(Data items)
....................

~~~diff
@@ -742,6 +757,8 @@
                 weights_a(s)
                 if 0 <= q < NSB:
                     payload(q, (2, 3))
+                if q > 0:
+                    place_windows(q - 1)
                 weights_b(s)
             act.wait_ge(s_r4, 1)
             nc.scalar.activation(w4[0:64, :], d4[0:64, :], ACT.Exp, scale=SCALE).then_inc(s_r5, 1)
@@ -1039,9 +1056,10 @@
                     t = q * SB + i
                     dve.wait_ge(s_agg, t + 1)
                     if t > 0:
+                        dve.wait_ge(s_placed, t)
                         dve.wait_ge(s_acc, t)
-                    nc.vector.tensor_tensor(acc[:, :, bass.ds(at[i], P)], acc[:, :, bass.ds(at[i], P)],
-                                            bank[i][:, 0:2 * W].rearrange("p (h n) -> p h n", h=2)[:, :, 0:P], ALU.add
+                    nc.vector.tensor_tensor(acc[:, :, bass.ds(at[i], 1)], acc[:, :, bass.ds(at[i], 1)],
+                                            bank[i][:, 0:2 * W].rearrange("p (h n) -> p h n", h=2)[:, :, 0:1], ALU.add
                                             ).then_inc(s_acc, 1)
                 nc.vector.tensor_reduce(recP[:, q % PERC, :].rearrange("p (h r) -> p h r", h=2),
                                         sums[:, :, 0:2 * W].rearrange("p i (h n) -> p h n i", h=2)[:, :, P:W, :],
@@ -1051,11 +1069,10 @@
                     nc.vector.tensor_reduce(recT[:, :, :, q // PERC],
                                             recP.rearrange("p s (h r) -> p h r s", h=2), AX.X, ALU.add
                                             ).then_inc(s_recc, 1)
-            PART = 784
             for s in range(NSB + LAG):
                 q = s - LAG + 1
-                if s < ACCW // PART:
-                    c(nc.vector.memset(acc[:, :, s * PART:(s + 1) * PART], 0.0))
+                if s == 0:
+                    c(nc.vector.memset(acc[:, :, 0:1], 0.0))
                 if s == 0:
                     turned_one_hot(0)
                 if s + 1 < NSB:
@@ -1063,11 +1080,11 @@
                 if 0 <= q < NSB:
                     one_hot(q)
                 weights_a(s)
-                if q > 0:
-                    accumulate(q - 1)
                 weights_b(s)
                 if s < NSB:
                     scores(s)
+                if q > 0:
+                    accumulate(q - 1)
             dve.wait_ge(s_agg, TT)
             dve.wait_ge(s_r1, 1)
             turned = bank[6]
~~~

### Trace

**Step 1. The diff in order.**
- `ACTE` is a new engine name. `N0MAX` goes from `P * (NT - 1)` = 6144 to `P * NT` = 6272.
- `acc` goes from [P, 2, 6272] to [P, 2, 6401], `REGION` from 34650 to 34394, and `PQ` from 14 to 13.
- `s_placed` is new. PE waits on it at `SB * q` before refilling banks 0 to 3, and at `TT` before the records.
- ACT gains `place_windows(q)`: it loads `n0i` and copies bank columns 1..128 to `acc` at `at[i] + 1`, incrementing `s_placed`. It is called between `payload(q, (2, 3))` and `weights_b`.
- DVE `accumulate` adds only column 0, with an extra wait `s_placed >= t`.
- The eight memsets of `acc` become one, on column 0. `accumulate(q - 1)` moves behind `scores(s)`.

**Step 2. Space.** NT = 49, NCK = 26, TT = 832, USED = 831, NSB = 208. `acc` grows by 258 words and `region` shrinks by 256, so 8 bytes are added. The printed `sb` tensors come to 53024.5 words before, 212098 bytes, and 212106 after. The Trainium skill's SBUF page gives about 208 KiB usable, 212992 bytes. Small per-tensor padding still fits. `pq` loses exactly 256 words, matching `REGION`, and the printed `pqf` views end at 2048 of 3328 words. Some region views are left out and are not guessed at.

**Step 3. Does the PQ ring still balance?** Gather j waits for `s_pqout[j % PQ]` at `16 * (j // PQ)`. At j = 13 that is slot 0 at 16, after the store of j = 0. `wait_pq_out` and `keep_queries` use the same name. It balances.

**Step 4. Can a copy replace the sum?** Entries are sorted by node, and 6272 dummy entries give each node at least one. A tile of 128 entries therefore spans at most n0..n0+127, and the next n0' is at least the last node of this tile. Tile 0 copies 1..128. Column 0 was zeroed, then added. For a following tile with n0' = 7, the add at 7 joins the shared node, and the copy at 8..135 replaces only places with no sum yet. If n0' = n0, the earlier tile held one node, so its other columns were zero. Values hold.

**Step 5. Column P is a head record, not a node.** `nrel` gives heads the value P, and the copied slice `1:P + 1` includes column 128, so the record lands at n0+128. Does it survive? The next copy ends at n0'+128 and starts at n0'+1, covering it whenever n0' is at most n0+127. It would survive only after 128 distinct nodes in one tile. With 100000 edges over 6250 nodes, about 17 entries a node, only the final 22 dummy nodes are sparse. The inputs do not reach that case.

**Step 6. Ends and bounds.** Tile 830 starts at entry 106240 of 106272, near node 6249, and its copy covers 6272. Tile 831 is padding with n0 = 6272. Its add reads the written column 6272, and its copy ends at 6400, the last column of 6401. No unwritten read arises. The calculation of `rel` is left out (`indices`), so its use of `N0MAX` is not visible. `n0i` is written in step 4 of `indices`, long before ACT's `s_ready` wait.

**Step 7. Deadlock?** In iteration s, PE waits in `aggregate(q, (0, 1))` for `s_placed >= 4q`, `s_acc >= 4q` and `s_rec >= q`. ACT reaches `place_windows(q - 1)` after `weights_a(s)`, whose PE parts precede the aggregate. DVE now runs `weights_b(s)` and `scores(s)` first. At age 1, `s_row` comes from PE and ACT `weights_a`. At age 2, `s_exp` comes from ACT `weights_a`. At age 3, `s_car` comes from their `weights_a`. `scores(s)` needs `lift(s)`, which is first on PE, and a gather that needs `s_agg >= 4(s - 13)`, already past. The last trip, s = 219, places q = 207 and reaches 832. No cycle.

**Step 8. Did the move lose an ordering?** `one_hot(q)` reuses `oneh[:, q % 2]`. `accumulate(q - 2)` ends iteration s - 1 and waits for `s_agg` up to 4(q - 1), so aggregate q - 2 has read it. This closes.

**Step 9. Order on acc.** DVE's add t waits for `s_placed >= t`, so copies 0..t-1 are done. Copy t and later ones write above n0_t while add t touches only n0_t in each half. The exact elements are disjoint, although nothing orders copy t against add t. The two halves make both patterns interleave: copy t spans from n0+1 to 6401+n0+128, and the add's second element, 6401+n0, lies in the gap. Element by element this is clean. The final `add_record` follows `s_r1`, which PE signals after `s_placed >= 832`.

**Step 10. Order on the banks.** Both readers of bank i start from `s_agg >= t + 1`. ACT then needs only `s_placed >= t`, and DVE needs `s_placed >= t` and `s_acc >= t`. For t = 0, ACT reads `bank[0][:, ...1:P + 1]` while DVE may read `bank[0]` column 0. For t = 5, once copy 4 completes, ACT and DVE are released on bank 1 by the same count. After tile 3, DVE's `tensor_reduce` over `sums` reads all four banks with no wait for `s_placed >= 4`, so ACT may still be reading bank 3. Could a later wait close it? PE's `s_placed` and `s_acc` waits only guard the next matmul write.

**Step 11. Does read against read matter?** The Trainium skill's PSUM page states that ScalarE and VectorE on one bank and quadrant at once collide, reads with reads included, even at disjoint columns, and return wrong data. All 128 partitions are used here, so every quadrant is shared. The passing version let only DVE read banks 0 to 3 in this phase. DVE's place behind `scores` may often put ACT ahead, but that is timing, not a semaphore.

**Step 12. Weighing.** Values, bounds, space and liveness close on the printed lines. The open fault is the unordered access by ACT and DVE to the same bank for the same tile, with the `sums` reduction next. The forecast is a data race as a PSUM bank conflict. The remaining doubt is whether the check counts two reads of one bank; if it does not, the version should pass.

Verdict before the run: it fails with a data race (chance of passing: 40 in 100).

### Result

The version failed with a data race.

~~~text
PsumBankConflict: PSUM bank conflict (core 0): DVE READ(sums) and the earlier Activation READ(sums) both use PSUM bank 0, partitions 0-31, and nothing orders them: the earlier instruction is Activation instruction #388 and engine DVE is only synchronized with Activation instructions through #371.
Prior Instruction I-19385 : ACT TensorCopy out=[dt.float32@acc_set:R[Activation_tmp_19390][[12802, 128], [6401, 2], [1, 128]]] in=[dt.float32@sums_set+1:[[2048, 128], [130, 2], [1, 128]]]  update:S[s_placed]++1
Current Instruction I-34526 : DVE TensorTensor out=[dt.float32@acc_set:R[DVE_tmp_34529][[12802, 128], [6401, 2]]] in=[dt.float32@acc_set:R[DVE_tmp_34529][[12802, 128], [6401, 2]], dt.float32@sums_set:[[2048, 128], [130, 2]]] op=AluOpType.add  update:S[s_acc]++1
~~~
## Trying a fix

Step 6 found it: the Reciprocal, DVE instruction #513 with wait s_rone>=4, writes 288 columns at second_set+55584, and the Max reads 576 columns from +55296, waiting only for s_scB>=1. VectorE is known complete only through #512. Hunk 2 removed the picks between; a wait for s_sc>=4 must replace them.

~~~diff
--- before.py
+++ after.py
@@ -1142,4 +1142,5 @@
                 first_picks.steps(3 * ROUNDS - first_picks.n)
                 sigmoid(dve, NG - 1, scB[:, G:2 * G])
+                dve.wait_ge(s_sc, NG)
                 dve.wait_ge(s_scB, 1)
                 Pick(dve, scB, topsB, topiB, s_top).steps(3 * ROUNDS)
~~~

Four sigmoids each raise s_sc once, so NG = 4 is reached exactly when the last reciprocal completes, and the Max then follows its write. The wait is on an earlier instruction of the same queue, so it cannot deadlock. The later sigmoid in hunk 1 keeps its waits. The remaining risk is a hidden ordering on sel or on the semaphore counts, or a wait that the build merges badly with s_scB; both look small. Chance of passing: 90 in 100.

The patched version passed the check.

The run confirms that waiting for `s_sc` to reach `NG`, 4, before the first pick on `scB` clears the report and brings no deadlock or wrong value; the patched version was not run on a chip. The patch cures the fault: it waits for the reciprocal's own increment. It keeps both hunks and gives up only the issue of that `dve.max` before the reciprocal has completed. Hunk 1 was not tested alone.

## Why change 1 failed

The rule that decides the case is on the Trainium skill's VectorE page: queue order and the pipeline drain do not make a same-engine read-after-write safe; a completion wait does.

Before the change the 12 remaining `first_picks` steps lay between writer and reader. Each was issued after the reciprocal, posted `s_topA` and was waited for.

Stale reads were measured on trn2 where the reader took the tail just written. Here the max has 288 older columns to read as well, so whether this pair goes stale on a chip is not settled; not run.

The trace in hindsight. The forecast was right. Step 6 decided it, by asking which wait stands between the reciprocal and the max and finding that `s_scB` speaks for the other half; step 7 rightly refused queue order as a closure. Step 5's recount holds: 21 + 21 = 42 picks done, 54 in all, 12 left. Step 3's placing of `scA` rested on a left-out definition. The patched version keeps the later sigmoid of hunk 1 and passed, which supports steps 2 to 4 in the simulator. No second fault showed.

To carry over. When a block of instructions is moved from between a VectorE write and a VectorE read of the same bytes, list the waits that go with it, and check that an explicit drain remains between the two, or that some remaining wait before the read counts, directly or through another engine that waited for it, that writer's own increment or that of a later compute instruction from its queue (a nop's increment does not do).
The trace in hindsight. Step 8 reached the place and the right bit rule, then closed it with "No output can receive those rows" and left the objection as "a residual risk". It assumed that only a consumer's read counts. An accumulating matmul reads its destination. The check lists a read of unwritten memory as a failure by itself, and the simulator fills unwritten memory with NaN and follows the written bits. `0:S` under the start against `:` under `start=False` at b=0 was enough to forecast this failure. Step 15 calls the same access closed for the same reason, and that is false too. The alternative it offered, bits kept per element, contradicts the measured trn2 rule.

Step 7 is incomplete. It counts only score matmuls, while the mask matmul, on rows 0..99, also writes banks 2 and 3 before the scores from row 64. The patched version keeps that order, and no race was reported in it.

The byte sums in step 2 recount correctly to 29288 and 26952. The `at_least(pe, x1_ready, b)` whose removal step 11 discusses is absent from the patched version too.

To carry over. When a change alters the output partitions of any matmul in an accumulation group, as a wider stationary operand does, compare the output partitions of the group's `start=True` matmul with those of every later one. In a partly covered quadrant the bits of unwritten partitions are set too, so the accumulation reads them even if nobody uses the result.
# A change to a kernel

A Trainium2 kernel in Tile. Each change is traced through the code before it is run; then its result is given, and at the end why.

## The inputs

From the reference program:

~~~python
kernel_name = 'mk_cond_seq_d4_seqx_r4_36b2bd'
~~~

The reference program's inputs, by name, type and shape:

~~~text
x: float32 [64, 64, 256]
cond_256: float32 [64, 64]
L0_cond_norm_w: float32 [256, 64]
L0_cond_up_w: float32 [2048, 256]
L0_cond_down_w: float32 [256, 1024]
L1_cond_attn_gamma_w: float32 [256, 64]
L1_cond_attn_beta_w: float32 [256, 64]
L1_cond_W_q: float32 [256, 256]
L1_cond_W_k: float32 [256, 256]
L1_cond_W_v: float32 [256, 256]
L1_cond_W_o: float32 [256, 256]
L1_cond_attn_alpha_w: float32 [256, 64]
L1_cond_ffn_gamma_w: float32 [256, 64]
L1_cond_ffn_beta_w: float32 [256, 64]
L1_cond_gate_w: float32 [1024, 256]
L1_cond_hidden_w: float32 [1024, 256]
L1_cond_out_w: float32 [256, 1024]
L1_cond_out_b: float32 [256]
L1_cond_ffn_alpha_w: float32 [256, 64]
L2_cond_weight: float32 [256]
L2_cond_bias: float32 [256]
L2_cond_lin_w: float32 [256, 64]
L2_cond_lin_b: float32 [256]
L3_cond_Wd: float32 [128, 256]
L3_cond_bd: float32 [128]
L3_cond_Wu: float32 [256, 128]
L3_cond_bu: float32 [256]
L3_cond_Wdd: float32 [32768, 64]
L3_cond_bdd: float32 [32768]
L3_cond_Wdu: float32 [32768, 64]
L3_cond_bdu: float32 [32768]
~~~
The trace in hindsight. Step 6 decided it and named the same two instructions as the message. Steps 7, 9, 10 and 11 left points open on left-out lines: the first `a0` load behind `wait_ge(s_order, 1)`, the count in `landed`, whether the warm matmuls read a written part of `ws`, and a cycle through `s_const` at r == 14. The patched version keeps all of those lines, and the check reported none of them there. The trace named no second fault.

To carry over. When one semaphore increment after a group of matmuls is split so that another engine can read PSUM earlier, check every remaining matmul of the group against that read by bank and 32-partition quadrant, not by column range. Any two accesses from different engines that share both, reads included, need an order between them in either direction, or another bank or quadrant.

....................

ABOUT THIS TASK » Each line of the records with the word "REGION" in it is to be copied.

SOLUTION TO THIS PROBLEM »
- `acc` goes from [P, 2, 6272] to [P, 2, 6401], `REGION` from 34650 to 34394, and `PQ` from 14 to 13.
**Step 2. Space.** NT = 49, NCK = 26, TT = 832, USED = 831, NSB = 208. `acc` grows by 258 words and `region` shrinks by 256, so 8 bytes are added. The printed `sb` tensors come to 53024.5 words before, 212098 bytes, and 212106 after. The Trainium skill's SBUF page gives about 208 KiB usable, 212992 bytes. Small per-tensor padding still fits. `pq` loses exactly 256 words, matching `REGION`, and the printed `pqf` views end at 2048 of 3328 words. Some region views are left out and are not guessed at.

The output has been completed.